The present Attorney General of Belize brought an action for misfeasance in public office against two former ministers in the last administration. Misfeasance occurs when someone acts improperly or illegally in performing an action that is in itself lawful. Apparently those two ministers were responsible for the sale of government land, at a substantial loss, to a company owned by one of the same ministers.

The local court at first instance ruled that the Government could not sue using the tort of misfeasance in public office: it was not an action available to the State. The Attorney General appealed, and the Court of Appeal overturned that ruling. The former ministers then took the matter to the CCJ. That court was divided on the issue, but by majority decision they have given the Attorney General the right to sue for misfeasance in public office.

As I understand it, in this case, the ministers had the power to sell the land, but selling at a loss in the circumstances of this case would be unlawful.

This ruling in this case is very interesting because it has opened a window for political witch-hunting where a new government can go after its opponents, in a situation where an independent, impartial and apolitical Director of Public Prosecutions has refused to institute criminal proceedings. Additionally, on the positive side if there is one, politicians have to be careful how they conduct the people’s business out of fear that it will come back to haunt them, even without integrity legislation.

My next concern is somewhat different: it appears that the CCJ has constituted itself as a parliament for Belize, and by extension Barbados and Guyana, and has legislated for those countries.

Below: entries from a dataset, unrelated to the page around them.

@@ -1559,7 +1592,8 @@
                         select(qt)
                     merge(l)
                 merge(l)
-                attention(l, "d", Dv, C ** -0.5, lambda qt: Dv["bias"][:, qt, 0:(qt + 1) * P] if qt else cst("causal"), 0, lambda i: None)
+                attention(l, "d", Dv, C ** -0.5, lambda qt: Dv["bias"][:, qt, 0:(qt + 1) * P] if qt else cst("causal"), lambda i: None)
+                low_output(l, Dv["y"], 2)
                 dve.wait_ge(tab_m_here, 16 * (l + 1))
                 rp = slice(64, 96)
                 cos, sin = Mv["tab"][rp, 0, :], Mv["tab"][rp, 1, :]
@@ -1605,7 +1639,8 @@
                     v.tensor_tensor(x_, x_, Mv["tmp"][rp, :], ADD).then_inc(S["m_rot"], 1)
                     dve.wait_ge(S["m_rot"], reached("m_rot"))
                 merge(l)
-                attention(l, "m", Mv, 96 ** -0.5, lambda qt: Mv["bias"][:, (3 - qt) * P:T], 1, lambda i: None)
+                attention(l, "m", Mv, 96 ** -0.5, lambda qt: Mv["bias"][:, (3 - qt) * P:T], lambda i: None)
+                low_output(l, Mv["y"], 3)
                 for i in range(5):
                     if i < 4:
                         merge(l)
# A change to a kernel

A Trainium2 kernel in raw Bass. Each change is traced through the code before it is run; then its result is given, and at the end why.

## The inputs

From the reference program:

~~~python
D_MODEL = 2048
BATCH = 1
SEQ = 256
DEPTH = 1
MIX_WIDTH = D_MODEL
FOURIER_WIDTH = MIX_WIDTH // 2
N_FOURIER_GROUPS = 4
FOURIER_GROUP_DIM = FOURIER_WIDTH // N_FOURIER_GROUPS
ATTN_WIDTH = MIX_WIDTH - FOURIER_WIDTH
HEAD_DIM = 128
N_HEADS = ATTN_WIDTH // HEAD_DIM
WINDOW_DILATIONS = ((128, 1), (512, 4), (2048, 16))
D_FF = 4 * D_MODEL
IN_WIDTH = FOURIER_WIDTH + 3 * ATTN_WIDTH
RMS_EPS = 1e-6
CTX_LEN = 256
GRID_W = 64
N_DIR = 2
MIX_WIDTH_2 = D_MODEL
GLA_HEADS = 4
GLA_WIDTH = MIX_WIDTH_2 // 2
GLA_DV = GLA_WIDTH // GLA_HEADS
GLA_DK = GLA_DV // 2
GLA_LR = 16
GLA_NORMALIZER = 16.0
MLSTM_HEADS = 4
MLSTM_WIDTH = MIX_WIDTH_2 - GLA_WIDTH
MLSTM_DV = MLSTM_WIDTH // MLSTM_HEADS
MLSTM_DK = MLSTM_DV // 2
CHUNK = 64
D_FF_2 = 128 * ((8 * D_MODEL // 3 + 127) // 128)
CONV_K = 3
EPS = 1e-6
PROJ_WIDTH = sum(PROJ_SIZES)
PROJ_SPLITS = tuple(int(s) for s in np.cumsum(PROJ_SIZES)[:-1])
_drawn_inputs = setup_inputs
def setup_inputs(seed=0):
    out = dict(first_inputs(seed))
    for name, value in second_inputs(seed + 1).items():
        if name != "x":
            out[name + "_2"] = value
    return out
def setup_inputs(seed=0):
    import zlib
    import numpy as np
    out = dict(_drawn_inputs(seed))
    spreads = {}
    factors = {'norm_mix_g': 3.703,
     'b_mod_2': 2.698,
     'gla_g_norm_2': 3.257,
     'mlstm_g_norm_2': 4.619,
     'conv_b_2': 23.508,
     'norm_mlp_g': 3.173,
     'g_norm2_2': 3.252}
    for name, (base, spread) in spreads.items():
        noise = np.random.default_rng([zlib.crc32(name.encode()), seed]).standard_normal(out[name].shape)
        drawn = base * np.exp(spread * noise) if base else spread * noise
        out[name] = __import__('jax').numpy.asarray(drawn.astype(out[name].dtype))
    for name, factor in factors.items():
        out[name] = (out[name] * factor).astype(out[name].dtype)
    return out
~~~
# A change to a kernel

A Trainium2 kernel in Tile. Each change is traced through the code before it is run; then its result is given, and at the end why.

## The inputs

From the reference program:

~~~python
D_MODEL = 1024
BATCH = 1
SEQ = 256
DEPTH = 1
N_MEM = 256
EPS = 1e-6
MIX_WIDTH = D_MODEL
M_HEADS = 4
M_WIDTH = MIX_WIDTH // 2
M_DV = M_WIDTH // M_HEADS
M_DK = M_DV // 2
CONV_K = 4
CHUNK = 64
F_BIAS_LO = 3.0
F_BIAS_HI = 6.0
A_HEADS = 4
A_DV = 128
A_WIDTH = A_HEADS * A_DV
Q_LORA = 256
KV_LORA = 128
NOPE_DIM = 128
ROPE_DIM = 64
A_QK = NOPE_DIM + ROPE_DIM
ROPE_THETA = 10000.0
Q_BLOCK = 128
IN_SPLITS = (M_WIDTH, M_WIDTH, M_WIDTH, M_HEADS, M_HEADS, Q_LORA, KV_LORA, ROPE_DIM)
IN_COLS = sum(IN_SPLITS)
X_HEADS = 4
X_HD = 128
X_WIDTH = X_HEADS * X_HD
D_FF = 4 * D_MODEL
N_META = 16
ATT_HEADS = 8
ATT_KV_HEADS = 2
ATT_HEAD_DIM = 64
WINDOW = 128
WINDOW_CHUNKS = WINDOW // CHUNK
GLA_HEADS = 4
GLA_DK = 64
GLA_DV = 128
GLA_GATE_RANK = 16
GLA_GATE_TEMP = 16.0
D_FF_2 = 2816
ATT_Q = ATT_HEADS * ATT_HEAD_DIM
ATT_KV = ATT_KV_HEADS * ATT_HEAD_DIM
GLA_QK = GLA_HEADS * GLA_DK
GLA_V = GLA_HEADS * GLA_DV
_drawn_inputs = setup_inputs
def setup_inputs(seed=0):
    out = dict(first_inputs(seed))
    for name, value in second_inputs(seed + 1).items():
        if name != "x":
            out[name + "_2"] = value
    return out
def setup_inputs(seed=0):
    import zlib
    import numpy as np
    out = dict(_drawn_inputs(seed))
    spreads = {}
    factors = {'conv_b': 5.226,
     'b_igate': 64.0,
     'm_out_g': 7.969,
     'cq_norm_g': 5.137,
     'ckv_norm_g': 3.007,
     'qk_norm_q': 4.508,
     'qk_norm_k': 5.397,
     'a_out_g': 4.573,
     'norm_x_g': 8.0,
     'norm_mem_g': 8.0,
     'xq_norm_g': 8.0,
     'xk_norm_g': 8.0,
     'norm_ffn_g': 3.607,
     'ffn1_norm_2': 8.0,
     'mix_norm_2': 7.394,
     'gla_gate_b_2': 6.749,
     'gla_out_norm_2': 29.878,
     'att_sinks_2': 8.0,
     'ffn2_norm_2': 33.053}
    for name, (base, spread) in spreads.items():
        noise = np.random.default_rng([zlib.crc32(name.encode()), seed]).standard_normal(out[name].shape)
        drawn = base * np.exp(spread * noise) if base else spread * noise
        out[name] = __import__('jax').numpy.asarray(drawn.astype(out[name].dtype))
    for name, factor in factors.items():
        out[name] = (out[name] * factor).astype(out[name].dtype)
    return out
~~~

While some might welcome the idea of politicians being taken to court for corruption: it is simply not the role of the court to put new laws on the books. We elect parliaments to legislate and the courts are there to interpret that legislation: The roles should not be mixed up.

Both the majority of the court and those dissenting agreed that there is no precedent for such a case in the commonwealth. One of the majority wrote:

There has emerged no case in any commonwealth jurisdiction where governments or states have sought to utilise the tort against public officials abusing powers conferred on them for their own financial gain. We find ourselves in virgin territory in deciding the discrete point which has arisen in this appeal for misuse and abuse of power intended to be used for the public good but which was used for his own benefit.

I could be wrong, but it is my view that the CCJ has created a dangerous precedent. The common law criminal offence of misfeasance in public office is already there to punish any public official who misuse his office for personal gain. An offender could be sent to prison and ordered to pay a substantial fine. However, the person to institute such a charge would be an independent Director of Public Prosecutions, and not a political Attorney General who could bring a civil case for political reasons.

With this ruling, the CCJ has opened a can of worms that was not theirs to open. There is a need for integrity legislation, but it should not be introduced through the back door. Judges are not there to legislate under the guise of extending the application of the common law. The correct place for initiating legislation is Parliament. If judges want to legislate, there is nothing that would stop them from resigning and running for parliament.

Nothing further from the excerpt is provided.